Malcolm Turnbull knew or ought to have known that the claims he made about Labor's housing policy during the election were likely to be wrong.

The Treasury pointed it out in the lead-up to the campaign.

Ramping up his rhetoric in order to win the election, Turnbull said Labor's plan would "devalue every home, every property, in Australia".

It would "smash up home values", "pull the rug out from under the property sector".

It was "a big sledgehammer" aimed at the property prices.

Except that the Treasury didn't think so, and had spelled out its reasoning in a memo delivered to treasurer Scott Morrison as Turnbull was sharpening his lines.

Far from disowning the memo, the Treasury has spent much of the past two years arguing that its contents reflected its genuinely-held opinion.

Fighting to prevent its release to the ABC under the Freedom of Information Act, it told the Office of the Australian Information Commissioner that publication would harm its "ability to provide candid and confidential advice to ministers in the future".

Here is that candid and confidential advice. Labor wanted to limit negative gearing to newly-built homes. Losses from investments in other homes and shares could still be deducted from income, but only from investment income. Existing investments would be unaffected. And the capital gains from those investments would be taxed more heavily, at three-quarters rather than half the income tax rate.

Treasury said the changes would have a "relatively modest" effect on prices.

Returns for investors would fall. But owner-occupiers, unaffected by the changes, would be "likely to limit the extent to which is an impact on prices".

"Overall, price changes are likely to be small, though the composition of ownership may shift away from domestic investors," the candid assessment concluded.
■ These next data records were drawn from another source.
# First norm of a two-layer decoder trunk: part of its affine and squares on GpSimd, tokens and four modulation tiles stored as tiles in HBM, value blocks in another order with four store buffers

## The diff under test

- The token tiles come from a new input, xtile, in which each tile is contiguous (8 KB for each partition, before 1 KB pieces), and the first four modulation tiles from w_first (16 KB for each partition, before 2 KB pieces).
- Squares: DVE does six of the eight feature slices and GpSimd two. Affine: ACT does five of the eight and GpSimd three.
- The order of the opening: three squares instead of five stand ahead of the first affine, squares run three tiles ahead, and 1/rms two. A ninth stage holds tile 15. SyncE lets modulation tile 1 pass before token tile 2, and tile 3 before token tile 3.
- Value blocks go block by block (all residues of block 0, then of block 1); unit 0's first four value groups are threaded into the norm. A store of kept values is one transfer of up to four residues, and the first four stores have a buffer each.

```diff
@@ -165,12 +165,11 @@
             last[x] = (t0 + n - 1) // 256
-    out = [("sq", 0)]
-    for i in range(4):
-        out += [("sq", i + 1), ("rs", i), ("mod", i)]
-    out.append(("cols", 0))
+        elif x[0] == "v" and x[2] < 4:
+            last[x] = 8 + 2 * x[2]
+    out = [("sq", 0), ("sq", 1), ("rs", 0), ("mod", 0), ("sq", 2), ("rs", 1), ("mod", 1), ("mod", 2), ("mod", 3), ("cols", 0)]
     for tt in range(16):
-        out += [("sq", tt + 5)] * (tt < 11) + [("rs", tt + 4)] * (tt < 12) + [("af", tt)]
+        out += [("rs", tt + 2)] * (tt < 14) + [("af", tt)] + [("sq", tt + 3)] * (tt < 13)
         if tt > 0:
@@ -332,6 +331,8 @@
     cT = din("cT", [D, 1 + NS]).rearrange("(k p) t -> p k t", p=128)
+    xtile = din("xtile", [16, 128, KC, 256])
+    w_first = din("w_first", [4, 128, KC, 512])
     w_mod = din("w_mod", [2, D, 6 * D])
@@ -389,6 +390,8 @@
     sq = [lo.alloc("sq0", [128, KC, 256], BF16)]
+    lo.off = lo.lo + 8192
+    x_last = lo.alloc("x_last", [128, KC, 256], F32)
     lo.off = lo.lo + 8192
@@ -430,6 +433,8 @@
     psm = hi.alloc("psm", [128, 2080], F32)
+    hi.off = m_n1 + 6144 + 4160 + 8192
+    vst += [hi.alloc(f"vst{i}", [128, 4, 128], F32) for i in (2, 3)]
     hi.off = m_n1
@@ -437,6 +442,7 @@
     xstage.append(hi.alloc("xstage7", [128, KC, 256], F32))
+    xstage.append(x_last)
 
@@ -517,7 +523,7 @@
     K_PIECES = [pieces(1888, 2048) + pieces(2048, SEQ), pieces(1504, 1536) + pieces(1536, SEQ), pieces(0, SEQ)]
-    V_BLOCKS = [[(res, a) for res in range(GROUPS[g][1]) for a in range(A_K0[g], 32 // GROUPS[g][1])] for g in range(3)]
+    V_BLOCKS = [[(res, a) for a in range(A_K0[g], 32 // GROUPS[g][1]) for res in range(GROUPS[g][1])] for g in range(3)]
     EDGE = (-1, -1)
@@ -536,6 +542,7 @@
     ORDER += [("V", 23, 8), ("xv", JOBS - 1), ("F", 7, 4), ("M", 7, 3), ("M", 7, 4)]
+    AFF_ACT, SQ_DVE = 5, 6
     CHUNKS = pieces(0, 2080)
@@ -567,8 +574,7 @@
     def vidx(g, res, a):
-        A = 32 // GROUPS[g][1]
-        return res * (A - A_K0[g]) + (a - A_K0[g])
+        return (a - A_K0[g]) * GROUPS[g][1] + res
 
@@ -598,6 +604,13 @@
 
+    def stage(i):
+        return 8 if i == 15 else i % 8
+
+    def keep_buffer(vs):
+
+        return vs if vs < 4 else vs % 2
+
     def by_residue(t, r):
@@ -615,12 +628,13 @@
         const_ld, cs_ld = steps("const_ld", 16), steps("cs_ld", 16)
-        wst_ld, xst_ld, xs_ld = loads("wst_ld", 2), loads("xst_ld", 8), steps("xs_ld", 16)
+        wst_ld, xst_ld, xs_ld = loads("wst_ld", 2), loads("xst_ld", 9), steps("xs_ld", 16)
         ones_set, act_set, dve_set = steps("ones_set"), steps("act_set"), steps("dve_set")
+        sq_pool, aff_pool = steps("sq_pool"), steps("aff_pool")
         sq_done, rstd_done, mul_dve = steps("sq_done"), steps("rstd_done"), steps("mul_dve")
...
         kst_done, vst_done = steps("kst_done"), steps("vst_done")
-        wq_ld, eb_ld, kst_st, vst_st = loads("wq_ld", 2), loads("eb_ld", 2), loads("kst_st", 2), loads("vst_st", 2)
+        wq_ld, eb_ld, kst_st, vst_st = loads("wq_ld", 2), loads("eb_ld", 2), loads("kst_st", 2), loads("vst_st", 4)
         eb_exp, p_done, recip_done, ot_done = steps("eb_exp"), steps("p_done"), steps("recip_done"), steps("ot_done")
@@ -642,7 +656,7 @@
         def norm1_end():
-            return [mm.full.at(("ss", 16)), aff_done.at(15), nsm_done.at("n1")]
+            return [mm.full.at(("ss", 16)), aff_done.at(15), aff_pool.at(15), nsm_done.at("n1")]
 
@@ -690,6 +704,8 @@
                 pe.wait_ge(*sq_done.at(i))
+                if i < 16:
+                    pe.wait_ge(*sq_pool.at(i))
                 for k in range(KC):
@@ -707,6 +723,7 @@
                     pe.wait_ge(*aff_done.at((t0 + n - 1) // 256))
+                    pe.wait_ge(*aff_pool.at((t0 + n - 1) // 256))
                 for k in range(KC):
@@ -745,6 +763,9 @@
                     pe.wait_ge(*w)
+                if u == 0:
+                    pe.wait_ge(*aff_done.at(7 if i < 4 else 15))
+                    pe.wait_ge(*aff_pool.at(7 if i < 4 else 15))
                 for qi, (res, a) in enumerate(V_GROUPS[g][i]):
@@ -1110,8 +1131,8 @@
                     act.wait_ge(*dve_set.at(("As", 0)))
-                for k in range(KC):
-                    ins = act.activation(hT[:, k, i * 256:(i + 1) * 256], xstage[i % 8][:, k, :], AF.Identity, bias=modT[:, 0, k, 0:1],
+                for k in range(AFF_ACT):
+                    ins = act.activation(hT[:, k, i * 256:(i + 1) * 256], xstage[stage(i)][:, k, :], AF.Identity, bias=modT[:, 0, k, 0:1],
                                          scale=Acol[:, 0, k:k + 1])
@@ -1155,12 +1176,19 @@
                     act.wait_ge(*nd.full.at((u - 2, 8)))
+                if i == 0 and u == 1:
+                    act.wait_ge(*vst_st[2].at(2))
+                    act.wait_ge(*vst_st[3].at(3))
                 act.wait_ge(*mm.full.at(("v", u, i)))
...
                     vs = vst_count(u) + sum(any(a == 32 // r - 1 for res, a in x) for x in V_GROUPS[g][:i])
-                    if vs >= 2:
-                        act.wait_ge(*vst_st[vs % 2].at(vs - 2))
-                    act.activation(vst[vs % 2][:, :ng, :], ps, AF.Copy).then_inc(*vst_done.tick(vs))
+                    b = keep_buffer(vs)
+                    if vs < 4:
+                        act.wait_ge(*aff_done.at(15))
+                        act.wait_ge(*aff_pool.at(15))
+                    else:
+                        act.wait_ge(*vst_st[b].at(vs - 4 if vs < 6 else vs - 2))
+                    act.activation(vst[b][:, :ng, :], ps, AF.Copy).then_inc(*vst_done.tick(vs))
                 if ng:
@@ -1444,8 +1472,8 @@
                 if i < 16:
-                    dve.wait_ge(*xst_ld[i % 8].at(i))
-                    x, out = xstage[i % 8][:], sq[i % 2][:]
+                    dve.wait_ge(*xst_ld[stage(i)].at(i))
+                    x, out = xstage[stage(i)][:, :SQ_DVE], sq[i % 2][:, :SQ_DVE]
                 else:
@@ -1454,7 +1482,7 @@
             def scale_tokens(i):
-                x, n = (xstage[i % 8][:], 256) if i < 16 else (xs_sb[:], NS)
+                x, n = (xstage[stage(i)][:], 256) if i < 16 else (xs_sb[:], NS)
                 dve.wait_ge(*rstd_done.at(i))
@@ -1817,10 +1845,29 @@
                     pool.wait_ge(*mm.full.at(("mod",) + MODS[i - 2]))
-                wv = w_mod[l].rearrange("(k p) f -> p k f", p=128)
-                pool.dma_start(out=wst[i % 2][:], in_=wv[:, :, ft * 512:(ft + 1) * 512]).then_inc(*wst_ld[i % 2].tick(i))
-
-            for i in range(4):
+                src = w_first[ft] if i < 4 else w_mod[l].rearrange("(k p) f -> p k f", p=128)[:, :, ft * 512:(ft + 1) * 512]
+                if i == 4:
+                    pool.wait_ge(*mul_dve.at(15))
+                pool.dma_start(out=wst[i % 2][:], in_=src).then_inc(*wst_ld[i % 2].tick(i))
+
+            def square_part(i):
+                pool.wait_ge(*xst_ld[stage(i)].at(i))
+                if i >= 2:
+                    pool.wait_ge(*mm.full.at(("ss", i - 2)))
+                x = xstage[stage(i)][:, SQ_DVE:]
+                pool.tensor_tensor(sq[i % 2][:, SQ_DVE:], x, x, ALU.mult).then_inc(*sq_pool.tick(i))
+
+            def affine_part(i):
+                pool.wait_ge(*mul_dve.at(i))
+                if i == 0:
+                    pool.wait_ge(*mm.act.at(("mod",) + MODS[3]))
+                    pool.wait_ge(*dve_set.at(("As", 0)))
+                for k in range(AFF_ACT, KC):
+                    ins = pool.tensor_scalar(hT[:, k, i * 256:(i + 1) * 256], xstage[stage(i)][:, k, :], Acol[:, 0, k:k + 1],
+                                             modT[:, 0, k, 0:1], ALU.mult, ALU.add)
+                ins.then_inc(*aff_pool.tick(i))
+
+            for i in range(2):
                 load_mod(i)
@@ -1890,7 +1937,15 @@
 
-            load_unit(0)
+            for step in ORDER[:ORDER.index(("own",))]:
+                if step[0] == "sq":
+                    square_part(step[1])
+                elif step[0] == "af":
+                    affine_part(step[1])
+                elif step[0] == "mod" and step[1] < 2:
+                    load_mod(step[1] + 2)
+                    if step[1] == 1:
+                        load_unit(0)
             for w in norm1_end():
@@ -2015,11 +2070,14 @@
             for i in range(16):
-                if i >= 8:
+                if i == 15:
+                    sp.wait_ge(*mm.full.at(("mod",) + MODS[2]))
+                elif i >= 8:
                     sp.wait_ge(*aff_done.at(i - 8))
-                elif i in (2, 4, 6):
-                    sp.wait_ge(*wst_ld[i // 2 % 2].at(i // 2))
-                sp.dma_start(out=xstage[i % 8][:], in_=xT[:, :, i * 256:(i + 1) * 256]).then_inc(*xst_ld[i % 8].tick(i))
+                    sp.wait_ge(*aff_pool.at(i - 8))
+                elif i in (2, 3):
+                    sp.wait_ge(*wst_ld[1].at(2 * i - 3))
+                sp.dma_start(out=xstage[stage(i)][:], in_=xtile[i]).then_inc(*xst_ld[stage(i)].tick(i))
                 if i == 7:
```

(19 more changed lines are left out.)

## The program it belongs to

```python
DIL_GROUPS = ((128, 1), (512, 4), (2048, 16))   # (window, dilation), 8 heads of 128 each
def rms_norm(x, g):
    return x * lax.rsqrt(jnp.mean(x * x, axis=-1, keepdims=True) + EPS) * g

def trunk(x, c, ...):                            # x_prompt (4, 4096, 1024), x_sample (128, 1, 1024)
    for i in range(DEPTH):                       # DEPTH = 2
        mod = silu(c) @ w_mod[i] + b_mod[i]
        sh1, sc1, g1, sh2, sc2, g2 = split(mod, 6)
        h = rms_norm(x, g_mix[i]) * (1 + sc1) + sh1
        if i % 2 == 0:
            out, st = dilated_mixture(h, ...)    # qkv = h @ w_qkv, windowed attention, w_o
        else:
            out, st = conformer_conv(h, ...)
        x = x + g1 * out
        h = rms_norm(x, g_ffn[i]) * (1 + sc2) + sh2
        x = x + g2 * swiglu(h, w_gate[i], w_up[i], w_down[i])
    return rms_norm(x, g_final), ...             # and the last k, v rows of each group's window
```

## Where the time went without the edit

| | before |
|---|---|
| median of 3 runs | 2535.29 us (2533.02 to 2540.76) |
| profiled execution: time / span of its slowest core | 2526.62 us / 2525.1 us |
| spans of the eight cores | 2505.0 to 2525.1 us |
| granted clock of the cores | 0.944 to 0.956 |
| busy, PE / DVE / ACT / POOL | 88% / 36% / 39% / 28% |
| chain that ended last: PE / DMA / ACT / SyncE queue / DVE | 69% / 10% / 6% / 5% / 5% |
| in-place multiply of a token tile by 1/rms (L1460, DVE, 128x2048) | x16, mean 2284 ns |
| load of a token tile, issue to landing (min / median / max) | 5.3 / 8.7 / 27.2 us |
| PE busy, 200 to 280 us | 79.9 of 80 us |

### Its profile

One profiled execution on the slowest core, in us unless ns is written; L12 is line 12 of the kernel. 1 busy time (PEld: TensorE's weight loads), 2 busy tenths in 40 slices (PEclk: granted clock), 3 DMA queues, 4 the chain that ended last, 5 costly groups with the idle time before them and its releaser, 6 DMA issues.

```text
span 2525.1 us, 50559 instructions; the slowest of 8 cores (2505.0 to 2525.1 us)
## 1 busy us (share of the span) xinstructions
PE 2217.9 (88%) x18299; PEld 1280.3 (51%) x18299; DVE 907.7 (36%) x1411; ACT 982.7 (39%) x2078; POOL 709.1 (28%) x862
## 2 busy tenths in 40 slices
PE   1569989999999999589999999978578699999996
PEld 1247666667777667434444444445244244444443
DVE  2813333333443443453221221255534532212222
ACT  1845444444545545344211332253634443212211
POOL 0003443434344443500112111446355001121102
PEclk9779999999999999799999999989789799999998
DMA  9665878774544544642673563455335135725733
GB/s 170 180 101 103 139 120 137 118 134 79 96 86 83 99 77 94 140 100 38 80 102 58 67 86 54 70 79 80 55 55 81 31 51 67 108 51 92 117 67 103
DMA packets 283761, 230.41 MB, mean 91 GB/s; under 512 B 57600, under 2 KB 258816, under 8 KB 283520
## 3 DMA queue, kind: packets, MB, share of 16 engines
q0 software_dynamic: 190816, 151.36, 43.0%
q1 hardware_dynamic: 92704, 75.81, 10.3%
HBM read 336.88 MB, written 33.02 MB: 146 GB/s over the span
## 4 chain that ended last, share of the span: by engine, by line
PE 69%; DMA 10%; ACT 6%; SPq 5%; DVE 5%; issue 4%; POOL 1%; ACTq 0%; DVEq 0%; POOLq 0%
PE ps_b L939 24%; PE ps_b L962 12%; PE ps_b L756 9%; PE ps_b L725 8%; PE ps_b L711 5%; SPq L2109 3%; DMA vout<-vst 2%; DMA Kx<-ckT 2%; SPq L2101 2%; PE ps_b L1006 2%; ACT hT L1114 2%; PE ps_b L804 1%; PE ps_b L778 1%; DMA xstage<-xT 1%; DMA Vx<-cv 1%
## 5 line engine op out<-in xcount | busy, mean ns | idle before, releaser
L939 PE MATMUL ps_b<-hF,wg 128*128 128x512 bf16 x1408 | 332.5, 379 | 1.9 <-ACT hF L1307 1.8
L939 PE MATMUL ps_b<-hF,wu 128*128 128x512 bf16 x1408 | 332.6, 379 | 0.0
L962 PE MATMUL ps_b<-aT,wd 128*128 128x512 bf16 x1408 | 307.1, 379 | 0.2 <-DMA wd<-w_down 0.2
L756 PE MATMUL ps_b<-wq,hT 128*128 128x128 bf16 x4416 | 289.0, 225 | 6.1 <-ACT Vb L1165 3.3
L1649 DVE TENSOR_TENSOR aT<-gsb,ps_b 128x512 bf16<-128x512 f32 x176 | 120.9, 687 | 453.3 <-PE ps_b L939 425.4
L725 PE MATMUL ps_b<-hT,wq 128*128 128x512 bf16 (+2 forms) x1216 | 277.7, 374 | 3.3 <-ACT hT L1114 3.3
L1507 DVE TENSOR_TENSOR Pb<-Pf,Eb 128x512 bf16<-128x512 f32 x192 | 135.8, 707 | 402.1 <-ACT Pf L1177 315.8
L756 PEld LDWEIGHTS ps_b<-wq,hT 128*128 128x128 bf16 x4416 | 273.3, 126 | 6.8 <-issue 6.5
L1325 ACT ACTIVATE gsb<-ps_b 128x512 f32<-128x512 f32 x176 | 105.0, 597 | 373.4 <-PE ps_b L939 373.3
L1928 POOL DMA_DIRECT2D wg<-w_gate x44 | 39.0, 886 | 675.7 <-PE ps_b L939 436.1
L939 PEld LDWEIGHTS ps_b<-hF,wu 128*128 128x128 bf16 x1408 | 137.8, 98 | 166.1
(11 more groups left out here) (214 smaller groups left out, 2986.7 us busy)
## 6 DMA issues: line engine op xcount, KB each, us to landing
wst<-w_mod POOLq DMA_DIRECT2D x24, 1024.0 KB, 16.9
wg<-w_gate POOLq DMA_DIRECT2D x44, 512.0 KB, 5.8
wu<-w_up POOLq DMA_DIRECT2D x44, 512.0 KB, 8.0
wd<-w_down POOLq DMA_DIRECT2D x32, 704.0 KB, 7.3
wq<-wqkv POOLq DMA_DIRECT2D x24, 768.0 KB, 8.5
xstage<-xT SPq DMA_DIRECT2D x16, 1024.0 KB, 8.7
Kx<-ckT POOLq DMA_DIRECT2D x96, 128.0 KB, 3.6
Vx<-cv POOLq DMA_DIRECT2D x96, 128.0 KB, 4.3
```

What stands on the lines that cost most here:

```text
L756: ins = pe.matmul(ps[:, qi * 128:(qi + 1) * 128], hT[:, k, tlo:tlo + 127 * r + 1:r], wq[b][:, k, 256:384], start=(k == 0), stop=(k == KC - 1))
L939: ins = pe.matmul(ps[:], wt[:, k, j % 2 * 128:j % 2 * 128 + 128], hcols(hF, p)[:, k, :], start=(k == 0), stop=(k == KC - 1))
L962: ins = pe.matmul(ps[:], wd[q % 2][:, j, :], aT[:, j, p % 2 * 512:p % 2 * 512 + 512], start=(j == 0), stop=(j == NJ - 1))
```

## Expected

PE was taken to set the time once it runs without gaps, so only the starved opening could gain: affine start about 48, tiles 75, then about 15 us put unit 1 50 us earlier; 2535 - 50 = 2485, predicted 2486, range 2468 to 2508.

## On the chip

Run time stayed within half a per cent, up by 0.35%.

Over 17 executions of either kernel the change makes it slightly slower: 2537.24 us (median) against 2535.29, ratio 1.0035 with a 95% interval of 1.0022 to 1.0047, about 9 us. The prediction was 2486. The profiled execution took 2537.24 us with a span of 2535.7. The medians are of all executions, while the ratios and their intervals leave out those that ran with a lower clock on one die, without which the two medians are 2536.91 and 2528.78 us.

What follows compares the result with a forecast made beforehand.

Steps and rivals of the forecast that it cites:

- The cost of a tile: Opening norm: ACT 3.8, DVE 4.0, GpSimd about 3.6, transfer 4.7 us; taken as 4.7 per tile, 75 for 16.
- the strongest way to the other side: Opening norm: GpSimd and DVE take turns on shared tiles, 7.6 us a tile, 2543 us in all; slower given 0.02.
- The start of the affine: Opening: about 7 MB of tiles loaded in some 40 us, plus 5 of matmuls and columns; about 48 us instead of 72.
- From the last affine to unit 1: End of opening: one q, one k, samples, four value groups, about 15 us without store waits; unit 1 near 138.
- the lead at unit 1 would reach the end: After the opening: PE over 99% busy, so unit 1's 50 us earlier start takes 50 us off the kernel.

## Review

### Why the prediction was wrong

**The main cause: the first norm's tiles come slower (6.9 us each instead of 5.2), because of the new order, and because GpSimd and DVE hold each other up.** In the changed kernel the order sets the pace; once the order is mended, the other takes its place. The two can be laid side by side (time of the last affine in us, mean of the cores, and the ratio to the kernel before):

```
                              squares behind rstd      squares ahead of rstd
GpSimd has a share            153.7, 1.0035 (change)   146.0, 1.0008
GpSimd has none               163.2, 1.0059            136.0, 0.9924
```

Labor's policy, or cut-down versions of it, has been supported by the Property Council, the Business Council, the head of the Abbott government's Commission of Audit, the head of its review of the financial system, the Reserve Bank governor Philip Lowe, the Institute of Company Directors, and the Committee for the Economic Development of Australia.

Treasury, but not Turnbull, thought they were on the right track.